Question

Solve the differentiation \[\dfrac{d\left( \sqrt{\dfrac{1-\sin (2x)}{1+\sin (2x)}} \right)}{dx}\]
A) \[{{\sec }^{2}}(x)\]
B) \[-{{\sec }^{2}}\left( \dfrac{\pi }{4}-x \right)\]
C) \[{{\sec }^{2}}\left( \dfrac{\pi }{4}+x \right)\]
D) \[{{\sec }^{2}}\left( \dfrac{\pi }{4}-x \right)\]

Answer 1

Hint: In this particular problem, first of all before differentiation we have to simplify the problems by using basic property of trigonometry identity that is \[{{\sin }^{2}}(x)+{{\cos }^{2}}(x)=1\]as well as half angular formula that is \[\sin (2x)=2\sin (x)\cos (x)\]and solve further then we have to differentiate with respect to x and get the answer.
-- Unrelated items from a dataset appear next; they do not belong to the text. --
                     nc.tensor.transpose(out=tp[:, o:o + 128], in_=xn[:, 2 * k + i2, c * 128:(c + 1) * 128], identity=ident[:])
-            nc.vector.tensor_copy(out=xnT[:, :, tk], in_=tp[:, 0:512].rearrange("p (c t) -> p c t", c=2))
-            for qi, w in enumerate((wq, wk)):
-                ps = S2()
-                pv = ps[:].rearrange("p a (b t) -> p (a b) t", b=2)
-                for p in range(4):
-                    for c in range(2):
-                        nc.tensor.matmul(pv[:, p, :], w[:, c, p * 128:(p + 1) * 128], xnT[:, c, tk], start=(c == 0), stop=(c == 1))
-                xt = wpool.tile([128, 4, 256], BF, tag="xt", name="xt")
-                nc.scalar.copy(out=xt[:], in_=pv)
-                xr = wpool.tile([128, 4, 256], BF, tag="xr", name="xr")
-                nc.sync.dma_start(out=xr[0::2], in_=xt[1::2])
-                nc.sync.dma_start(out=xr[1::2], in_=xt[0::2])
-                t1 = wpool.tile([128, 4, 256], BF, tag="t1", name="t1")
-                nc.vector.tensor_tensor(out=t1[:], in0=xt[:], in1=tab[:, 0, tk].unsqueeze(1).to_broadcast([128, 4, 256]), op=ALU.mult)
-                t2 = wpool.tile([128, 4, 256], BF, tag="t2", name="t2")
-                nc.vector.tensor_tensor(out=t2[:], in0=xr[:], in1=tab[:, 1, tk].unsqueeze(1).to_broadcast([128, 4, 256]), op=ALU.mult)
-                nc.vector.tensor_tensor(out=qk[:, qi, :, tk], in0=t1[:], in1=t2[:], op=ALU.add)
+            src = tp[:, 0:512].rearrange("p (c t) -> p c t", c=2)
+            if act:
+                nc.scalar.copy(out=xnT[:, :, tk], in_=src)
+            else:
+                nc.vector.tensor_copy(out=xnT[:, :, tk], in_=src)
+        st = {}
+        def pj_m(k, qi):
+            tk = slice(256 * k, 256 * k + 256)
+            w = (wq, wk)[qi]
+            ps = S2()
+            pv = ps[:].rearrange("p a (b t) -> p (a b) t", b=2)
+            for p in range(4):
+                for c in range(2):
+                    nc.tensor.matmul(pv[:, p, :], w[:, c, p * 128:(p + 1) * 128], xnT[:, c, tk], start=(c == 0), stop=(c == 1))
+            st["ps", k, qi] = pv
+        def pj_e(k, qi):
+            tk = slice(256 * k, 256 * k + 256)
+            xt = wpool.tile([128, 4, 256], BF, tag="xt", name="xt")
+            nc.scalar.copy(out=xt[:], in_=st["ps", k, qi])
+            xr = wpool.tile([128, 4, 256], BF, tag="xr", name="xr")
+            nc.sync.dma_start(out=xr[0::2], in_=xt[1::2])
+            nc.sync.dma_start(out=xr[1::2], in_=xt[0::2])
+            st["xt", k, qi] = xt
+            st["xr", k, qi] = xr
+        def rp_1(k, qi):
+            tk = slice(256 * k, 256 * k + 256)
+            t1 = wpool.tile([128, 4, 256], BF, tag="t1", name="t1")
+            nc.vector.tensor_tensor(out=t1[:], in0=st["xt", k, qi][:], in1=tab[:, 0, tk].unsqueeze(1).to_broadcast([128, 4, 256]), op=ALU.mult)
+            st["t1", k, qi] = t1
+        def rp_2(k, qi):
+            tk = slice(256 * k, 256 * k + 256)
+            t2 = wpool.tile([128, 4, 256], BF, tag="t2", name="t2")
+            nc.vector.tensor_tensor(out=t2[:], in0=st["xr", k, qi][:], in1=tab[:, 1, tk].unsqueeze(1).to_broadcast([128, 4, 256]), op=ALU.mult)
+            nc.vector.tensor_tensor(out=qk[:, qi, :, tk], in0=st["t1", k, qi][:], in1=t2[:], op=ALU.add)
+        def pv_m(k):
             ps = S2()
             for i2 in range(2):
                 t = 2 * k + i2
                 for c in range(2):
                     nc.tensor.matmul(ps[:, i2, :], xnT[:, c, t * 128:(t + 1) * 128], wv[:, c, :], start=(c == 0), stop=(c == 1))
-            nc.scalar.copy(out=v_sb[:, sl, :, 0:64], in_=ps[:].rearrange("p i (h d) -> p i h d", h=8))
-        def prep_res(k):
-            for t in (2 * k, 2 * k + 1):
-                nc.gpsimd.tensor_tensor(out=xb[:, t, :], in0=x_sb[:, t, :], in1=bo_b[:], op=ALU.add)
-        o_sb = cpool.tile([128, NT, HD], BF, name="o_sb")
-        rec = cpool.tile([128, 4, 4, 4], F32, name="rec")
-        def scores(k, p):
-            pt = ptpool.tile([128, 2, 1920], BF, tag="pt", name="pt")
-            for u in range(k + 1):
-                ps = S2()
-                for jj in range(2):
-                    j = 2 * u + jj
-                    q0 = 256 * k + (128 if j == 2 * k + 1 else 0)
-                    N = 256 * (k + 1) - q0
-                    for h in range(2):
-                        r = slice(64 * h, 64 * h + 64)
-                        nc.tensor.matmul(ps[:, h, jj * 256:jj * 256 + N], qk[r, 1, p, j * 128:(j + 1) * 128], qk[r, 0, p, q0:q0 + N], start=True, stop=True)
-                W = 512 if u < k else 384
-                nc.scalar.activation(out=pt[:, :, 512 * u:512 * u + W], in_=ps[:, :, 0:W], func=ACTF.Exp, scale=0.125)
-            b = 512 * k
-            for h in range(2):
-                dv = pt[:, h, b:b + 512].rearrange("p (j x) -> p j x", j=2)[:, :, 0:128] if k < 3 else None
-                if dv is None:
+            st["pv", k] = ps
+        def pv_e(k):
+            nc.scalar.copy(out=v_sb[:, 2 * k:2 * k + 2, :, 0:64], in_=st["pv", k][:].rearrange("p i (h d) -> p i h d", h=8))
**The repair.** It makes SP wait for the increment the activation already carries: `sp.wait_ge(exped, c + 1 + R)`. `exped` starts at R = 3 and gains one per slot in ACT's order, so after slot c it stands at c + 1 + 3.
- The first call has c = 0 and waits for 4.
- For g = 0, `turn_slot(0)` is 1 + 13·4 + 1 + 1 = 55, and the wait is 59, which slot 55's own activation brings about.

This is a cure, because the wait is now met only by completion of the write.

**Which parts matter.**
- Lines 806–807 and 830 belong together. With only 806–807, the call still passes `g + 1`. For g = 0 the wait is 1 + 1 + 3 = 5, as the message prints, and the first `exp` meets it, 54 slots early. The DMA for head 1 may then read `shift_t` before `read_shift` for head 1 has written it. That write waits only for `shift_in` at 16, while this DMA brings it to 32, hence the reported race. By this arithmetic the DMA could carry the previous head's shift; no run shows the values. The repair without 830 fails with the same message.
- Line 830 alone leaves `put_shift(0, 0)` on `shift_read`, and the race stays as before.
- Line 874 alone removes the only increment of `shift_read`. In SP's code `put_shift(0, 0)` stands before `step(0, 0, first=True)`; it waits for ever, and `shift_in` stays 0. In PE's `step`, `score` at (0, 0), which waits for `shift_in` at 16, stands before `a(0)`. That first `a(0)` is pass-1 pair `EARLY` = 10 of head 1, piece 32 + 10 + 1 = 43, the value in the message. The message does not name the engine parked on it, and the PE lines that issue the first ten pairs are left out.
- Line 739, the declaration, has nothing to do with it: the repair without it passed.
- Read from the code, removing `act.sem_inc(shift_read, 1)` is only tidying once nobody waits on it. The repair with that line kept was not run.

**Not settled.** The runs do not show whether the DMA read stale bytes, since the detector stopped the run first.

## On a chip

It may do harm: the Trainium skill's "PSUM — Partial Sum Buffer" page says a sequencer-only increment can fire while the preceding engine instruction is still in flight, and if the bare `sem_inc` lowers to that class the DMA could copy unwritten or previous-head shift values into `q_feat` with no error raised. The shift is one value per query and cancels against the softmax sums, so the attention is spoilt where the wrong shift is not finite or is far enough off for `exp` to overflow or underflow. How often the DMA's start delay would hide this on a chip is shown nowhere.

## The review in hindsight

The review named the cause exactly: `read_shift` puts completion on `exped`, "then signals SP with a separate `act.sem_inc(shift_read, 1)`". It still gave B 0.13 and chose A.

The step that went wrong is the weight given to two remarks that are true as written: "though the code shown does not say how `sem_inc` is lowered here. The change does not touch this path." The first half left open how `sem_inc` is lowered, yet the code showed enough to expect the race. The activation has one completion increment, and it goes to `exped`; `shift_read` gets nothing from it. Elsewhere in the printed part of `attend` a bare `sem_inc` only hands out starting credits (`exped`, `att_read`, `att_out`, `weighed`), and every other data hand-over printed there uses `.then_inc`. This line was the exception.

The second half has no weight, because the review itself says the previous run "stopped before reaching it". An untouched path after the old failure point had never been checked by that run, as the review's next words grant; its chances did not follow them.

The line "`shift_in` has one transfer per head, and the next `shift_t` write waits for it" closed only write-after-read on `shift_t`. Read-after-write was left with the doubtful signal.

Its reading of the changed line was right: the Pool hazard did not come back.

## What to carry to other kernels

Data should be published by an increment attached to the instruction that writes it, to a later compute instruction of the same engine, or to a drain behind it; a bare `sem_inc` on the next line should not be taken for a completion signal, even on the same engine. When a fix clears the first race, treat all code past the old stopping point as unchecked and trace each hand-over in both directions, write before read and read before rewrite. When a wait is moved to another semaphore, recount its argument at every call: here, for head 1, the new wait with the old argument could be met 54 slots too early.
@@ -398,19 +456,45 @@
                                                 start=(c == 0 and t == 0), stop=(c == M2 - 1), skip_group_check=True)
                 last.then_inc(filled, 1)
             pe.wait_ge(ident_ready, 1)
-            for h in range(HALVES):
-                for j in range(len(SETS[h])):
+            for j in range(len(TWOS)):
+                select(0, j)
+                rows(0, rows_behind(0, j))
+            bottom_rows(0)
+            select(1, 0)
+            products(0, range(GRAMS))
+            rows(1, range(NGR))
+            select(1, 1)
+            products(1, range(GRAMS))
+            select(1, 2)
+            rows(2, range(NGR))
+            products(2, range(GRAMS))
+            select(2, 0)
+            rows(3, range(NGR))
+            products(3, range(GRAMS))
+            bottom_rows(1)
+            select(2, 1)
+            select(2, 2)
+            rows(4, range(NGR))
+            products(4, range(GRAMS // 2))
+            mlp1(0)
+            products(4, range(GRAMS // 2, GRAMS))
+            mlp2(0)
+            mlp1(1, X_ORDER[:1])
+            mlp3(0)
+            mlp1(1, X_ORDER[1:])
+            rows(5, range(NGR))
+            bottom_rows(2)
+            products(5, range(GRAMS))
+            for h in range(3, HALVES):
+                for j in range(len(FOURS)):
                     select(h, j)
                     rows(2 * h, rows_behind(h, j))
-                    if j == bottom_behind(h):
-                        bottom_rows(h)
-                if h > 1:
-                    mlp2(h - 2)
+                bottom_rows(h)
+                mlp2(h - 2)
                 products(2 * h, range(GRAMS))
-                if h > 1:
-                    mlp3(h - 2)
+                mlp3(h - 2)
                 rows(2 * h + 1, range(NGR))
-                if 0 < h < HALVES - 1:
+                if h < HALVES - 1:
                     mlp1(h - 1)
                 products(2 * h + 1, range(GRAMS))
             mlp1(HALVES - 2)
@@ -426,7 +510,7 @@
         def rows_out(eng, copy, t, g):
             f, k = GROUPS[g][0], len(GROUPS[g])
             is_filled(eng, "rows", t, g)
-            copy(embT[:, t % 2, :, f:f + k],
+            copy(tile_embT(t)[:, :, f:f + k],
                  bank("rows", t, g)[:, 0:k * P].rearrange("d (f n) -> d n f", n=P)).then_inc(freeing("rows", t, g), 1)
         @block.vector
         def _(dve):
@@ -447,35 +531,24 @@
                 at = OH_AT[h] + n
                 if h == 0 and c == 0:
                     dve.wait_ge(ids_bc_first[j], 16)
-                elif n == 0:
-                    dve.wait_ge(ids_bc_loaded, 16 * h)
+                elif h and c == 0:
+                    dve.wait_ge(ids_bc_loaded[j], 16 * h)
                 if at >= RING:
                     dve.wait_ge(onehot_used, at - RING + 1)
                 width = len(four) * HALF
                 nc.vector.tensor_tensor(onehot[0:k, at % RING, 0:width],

Complete step by step solution:
In this particular problem, the expression is given that is
\[y=\sqrt{\dfrac{1-\sin (2x)}{1+\sin (2x)}}\]
As you can see in this expression we have to simplify this expression by using trigonometry identities as well as half angle formula that is \[{{\sin }^{2}}(x)+{{\cos }^{2}}(x)=1\] and \[\sin (2x)=2\sin (x)\cos (x)\]substitute this formula in above expression we get:
\[y=\sqrt{\dfrac{{{\sin }^{2}}(x)+{{\cos }^{2}}(x)-2\sin (x)\cos (x)}{{{\sin }^{2}}(x)+{{\cos }^{2}}(x)+2\sin (x)\cos (x)}}\]
To simplify this further we have to basic property of mathematics that is in numerator of the above expression apply \[{{(a-b)}^{2}}={{a}^{2}}+{{b}^{2}}-2ab\] and in denominator of the above expression apply \[{{(a+b)}^{2}}={{a}^{2}}+{{b}^{2}}+2ab\]
After applying this we get:
\[y=\sqrt{\dfrac{{{(\sin (x)-\cos (x))}^{2}}}{{{(\sin (x)+\cos (x))}^{2}}}}\]
It can also be written as
\[y=\sqrt{\dfrac{{{(\cos (x)-\sin (x))}^{2}}}{{{(\cos (x)+\sin (x))}^{2}}}}\]
After simplifying this we get:
\[y=\dfrac{\cos (x)-\sin (x)}{\cos (x)+\sin (x)}\]
By divide \[\cos (x)\]on both sides on numerator and denominator we get:
\[y=\dfrac{\dfrac{\cos (x)-\sin (x)}{\cos (x)}}{\dfrac{\cos (x)+\sin (x)}{\cos (x)}}\]
By further simplifying we get:
\[y=\dfrac{1-\tan (x)}{1+\tan (x)}\]
As we know that \[\tan \left( \dfrac{\pi }{4} \right)=1\]and use this in above expression we get:
\[y=\dfrac{\tan \left( \dfrac{\pi }{4} \right)-\tan (x)}{1+\tan (x)\tan \left( \dfrac{\pi }{4} \right)}\]
If you observe this above equation you can notice that we can apply the formula of \[\tan (A-B)=\dfrac{\tan (A)-\tan (B)}{1+\tan (A)\tan (B)}\]
After applying this we get:
\[y=\tan \left( \dfrac{\pi }{4}-x \right)\]
Now, we have differentiate with respect to x and apply \[\dfrac{d\tan (x)}{dx}={{\sec }^{2}}(x)\] in above equation we get:
\[\dfrac{dy}{dx}=\left[ {{\sec }^{2}}\left( \dfrac{\pi }{4}-x \right) \right]\times \dfrac{d\left( \dfrac{\pi }{4}-x \right)}{dx}\]
After simplifying we get:
\[\dfrac{dy}{dx}=-{{\sec }^{2}}\left( \dfrac{\pi }{4}-x \right)\]
Therefore, the correct option is option (B).

Note:
In this type of problem always remember the formula of trigonometry as well as the formula of derivative correctly. It is always advisable that first you have to reduce the expression which is given in the question so that the problem will become easier to differentiate and also it can avoid silly mistakes because if you differentiate directly then it becomes lengthy as well as complicated and time consuming. So, the above solution is preferred for such types of problems.